* What is required *
When you reach the line that contains "wait(act, av3_s, g)" in the data below, start reproducing lines exactly, and stop after the line that contains "wait(act, nmax2_s, g)".

Entries taken from a collection

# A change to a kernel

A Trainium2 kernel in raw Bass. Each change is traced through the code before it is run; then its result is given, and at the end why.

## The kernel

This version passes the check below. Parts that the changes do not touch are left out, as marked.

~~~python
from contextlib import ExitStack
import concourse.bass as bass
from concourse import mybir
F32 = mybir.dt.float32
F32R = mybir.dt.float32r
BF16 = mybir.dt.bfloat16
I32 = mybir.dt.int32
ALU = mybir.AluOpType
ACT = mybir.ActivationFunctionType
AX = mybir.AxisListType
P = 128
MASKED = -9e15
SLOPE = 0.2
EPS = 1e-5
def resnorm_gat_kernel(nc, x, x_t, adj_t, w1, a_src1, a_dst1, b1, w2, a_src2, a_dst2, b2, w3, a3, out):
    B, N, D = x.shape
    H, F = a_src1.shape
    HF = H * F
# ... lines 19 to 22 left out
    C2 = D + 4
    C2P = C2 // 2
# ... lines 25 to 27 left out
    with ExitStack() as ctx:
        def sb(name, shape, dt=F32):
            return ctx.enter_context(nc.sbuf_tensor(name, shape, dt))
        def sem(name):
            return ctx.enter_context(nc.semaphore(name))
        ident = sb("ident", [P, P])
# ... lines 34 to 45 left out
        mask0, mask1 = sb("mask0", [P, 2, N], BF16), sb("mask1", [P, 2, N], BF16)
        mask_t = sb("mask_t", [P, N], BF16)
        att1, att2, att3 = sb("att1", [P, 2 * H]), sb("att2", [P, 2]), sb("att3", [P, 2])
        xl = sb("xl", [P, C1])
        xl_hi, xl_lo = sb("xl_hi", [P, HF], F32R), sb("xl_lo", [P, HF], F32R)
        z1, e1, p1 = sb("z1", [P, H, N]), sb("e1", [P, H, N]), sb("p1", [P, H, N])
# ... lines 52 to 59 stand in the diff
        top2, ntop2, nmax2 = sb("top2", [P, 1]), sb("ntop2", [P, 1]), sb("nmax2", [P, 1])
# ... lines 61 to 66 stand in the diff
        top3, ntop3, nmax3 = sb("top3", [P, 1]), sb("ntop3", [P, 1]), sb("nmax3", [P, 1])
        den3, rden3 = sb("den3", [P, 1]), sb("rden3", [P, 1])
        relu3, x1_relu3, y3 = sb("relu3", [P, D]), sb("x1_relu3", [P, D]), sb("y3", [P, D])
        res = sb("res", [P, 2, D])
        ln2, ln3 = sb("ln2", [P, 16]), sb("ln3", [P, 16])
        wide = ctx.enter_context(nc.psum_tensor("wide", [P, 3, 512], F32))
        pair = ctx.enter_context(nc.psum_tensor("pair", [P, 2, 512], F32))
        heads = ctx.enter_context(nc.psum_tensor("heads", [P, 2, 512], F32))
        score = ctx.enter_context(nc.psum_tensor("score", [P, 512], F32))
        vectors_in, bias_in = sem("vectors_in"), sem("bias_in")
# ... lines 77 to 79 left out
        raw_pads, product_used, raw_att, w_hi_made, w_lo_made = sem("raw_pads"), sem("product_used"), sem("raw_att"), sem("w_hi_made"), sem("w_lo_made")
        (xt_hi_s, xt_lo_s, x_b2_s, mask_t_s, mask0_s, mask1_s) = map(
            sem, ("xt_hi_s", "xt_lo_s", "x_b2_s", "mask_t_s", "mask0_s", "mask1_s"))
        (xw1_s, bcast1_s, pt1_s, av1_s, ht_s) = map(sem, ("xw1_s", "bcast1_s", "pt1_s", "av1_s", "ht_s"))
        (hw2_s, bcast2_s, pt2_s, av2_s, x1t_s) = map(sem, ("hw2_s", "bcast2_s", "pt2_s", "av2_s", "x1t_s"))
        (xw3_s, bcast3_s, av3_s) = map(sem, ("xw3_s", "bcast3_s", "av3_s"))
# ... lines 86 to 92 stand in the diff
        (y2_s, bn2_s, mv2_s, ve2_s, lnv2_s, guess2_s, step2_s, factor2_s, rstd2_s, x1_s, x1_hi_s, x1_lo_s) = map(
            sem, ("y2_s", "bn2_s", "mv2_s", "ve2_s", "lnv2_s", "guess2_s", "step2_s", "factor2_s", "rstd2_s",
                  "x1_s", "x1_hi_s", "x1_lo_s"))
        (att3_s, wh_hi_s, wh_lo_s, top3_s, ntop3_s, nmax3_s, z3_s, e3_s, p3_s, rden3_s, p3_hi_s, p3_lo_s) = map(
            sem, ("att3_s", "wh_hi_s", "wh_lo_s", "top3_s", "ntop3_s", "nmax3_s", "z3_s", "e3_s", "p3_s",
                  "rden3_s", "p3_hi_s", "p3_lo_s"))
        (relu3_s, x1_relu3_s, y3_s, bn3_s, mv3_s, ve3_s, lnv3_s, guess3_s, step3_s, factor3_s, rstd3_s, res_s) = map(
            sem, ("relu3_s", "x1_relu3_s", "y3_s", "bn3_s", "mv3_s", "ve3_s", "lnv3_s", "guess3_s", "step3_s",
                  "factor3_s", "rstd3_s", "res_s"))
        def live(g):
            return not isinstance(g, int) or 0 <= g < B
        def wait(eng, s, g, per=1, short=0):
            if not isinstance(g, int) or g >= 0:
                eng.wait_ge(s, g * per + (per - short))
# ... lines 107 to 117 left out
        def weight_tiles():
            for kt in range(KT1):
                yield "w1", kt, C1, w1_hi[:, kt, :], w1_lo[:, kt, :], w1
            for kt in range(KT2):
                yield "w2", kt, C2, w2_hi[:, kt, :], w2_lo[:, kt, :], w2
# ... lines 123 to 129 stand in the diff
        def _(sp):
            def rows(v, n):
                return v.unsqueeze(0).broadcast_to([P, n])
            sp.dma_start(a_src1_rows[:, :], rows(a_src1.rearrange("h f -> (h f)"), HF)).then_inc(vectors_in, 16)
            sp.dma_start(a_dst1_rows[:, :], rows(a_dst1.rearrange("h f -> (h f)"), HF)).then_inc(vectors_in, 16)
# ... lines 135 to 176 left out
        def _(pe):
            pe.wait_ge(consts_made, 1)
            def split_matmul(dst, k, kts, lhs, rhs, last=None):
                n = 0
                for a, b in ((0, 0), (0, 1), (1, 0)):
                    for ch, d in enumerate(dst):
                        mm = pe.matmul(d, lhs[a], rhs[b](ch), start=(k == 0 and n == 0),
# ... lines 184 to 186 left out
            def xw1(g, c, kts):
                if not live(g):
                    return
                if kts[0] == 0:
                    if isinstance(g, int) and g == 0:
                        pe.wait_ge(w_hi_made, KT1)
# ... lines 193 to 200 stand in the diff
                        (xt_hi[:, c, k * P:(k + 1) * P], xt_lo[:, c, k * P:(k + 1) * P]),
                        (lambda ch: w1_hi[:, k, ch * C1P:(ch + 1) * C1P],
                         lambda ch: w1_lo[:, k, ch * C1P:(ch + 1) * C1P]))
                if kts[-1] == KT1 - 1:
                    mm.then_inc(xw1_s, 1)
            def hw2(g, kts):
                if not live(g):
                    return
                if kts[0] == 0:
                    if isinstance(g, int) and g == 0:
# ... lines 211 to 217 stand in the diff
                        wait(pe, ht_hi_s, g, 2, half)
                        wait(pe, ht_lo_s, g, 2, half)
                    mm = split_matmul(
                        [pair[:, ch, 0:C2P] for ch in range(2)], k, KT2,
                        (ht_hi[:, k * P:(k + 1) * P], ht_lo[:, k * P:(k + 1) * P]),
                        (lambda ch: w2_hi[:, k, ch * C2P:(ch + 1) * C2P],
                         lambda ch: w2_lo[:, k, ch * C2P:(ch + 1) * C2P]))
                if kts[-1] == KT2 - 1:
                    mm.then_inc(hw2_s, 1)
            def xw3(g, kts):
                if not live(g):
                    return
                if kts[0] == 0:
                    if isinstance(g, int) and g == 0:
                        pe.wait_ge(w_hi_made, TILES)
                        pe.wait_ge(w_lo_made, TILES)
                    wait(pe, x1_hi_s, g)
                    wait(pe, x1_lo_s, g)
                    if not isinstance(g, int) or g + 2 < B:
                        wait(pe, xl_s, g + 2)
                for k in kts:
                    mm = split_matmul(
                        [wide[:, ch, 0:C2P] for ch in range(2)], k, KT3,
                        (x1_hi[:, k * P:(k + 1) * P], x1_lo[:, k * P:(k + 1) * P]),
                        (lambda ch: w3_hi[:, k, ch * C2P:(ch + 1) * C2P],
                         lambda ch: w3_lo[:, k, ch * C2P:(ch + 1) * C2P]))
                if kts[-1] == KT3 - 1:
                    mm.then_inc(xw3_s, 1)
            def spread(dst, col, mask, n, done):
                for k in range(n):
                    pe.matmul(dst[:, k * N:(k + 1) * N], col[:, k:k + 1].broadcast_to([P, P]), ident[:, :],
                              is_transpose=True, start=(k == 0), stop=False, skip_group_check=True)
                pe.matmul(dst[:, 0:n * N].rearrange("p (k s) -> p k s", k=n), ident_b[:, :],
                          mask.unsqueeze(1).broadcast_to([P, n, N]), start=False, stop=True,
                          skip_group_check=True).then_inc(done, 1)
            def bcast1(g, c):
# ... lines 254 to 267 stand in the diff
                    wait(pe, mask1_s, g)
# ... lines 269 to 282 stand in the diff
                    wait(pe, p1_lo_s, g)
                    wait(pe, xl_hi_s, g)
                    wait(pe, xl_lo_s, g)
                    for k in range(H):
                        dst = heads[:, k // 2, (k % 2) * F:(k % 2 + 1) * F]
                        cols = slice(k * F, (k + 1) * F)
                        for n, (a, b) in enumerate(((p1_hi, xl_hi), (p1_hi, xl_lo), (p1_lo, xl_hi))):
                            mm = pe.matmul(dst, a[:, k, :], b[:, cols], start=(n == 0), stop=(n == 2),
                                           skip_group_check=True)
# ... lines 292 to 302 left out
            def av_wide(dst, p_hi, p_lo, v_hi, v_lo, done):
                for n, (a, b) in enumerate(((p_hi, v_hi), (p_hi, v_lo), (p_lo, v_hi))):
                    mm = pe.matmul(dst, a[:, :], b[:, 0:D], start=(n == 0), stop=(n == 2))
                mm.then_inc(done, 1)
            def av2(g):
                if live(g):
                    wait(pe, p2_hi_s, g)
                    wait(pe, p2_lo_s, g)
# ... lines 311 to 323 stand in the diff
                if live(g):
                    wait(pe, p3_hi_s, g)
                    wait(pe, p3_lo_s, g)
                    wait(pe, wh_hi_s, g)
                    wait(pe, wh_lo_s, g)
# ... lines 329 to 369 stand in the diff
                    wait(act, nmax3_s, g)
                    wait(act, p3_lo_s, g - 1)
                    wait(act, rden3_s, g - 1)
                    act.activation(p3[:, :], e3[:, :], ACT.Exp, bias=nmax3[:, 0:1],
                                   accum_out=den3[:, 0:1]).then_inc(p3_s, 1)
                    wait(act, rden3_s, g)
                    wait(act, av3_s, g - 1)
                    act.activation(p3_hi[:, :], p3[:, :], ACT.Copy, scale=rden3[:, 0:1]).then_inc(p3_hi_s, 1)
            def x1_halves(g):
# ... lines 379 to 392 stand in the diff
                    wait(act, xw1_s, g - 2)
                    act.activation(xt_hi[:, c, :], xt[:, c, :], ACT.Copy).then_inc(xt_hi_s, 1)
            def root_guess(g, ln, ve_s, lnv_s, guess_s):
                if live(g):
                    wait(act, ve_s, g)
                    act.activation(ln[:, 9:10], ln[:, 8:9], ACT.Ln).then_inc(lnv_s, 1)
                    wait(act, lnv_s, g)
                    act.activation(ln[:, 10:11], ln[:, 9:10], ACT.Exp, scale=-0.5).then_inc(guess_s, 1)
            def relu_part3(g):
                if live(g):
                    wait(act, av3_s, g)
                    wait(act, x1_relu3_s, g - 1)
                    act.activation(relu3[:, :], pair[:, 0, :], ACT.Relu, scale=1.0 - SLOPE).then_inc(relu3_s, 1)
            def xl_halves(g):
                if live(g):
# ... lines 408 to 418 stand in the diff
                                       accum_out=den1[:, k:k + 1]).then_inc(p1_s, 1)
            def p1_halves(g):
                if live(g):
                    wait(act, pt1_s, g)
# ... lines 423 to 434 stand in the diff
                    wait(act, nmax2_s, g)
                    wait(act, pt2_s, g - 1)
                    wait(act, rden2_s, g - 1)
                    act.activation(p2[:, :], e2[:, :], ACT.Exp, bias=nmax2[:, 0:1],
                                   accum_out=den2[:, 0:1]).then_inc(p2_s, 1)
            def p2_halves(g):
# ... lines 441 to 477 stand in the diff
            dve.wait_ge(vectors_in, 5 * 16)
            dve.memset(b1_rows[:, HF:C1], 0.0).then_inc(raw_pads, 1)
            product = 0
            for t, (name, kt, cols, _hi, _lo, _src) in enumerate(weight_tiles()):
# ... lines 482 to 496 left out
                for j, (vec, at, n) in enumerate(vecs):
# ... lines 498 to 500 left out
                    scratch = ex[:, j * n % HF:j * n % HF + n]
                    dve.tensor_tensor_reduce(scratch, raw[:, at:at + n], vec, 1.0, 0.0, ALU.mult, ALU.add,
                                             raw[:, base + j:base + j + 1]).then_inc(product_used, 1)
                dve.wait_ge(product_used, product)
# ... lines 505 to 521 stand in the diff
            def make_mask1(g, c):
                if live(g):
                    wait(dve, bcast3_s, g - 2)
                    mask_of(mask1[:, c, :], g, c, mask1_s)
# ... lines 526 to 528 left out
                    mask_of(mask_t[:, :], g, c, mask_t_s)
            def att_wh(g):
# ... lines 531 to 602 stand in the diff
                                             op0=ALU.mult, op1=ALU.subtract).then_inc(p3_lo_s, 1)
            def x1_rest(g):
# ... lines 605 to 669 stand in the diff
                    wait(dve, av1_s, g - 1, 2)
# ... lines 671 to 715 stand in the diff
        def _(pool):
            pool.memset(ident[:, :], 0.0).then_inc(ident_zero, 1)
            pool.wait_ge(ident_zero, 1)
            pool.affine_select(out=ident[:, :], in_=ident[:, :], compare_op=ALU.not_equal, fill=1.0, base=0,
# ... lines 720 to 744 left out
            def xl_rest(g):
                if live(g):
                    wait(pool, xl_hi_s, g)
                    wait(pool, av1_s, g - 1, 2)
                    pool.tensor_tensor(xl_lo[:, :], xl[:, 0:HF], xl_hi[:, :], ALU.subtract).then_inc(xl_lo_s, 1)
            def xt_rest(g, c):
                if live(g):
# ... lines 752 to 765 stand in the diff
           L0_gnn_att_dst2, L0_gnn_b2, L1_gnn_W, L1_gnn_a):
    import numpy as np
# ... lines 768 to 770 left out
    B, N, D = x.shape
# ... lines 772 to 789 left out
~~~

* Response *
                    wait(act, av3_s, g)
                    wait(act, x1_relu3_s, g - 1)
                    act.activation(relu3[:, :], pair[:, 0, :], ACT.Relu, scale=1.0 - SLOPE).then_inc(relu3_s, 1)
            def xl_halves(g):
                if live(g):
# ... lines 408 to 418 stand in the diff
                                       accum_out=den1[:, k:k + 1]).then_inc(p1_s, 1)
            def p1_halves(g):
                if live(g):
                    wait(act, pt1_s, g)
# ... lines 423 to 434 stand in the diff
                    wait(act, nmax2_s, g)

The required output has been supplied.